The red flags are numerous in Edwin’s profile. His K% has jumped to a career high. He’s not chasing pitches out of the zone because his O-Swing% has gone down. His plate discipline is still decent due to his walk rate. The issues are his contact and swinging strike rate. Pitchers are throwing fewer fastballs, and they’ve upped their sliders and changeups against him.
I’d like to think he’s just pressing due to the new contract, but he may be losing a bit of bat speed, or teams have found some vulnerabilities in his swing. Add in a lower FB% and HR/FB than his recent trends, and it’s cause for concern. I’d say sell if you can get anything for him, but most owners probably won’t want him either, so if you have any other 1B option, you may as well hold on and hope he can rebound.
Taijuan Walker – Walker was a bit of a sleeper entering 2017, but so far he’s been middling at best after his first four starts. His season metrics still look pretty good, and it stands to reason he could quickly improve on his ERA and WHIP given his BABIP is a bit high. However, his last three starts show some cause for concern, as his K/9 has plummeted to 5.5 and his BB/9 has jumped to 4.4. His swinging strike rate is down too.

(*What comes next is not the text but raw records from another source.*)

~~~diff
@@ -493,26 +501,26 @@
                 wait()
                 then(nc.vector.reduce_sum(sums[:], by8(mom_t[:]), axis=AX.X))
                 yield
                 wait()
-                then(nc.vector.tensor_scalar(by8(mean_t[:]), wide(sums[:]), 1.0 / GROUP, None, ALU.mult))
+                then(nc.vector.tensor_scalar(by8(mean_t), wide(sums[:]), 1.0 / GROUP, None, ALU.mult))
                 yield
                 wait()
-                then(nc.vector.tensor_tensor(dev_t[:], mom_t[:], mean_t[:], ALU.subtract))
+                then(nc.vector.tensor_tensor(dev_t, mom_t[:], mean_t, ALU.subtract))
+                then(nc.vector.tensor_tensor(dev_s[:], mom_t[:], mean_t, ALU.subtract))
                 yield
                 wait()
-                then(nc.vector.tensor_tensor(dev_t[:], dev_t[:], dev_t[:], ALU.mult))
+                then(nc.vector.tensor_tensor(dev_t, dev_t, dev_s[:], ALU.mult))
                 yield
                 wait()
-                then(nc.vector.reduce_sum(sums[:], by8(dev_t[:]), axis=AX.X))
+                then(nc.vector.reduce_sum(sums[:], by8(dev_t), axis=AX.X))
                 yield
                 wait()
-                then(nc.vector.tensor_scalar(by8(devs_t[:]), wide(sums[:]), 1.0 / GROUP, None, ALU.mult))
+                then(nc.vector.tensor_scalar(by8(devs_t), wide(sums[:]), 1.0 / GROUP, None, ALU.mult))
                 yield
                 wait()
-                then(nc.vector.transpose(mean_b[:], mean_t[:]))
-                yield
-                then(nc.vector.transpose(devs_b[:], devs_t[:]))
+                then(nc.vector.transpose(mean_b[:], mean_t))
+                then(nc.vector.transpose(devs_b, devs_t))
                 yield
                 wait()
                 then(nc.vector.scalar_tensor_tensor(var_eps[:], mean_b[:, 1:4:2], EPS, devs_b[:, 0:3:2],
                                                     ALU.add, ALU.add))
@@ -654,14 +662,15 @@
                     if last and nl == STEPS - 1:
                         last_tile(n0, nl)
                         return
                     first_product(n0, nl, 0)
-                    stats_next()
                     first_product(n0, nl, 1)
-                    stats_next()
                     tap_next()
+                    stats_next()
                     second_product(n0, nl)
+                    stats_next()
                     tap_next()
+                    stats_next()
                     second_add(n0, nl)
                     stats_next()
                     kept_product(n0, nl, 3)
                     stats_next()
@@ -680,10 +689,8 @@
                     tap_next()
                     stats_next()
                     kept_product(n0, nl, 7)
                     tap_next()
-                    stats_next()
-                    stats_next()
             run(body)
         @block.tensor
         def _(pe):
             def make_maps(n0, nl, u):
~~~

As it turns out, his strike percentage is in line with his career, though the PITCHf/x zone% is a bit lower than usual. It’s really his first pitch strike percentage that’s hurting him: it’s over 10% lower than the last three seasons. This means he’s having to play catch-up in the count, and his approach doesn’t seem to do well this way. He’s using more two-seam fastballs and cutters this year, so maybe he simply can’t control the break on them early on. In the grand scheme of things, he doesn’t seem far away from getting back to strong stats, but it does depend on whether he makes that pitching adjustment.
Jake Arrieta – Another Cub that owners were hoping would explode, but in a good way. That ERA and WHIP are unsightly, and it has lots of people ready to bail on him. The lack of wins and quality starts hurt him in roto formats. Was he just a two-season wonder, or can he turn it around in his walk year?
Bad news first. After keeping the ball on the ground for his 2.5 elite seasons (over 49% grounders), Arrieta’s fallen to a 40% GB%, and he’s suffering from a bit of gopheritis as those fly balls increase (16% HR/FB). He’s already given up 8 HR, whereas the last two seasons his numbers were 10 and 16. He’s currently earning that low strand rate and the high ERA.
The good news is that aside from the home run mistakes, he’s actually pitching well. His K/9 and BB/9 are both improved from 2016, and his soft contact is a bit better than previous seasons as well. His BABIP is unlucky, though his hard hit rate on line drives is also higher than previous years, so part of that is his fault. Even so, I don’t feel like a lot has to change in his game before he’s successful again. Watch his gopheritis, and I’d consider buying low if you can.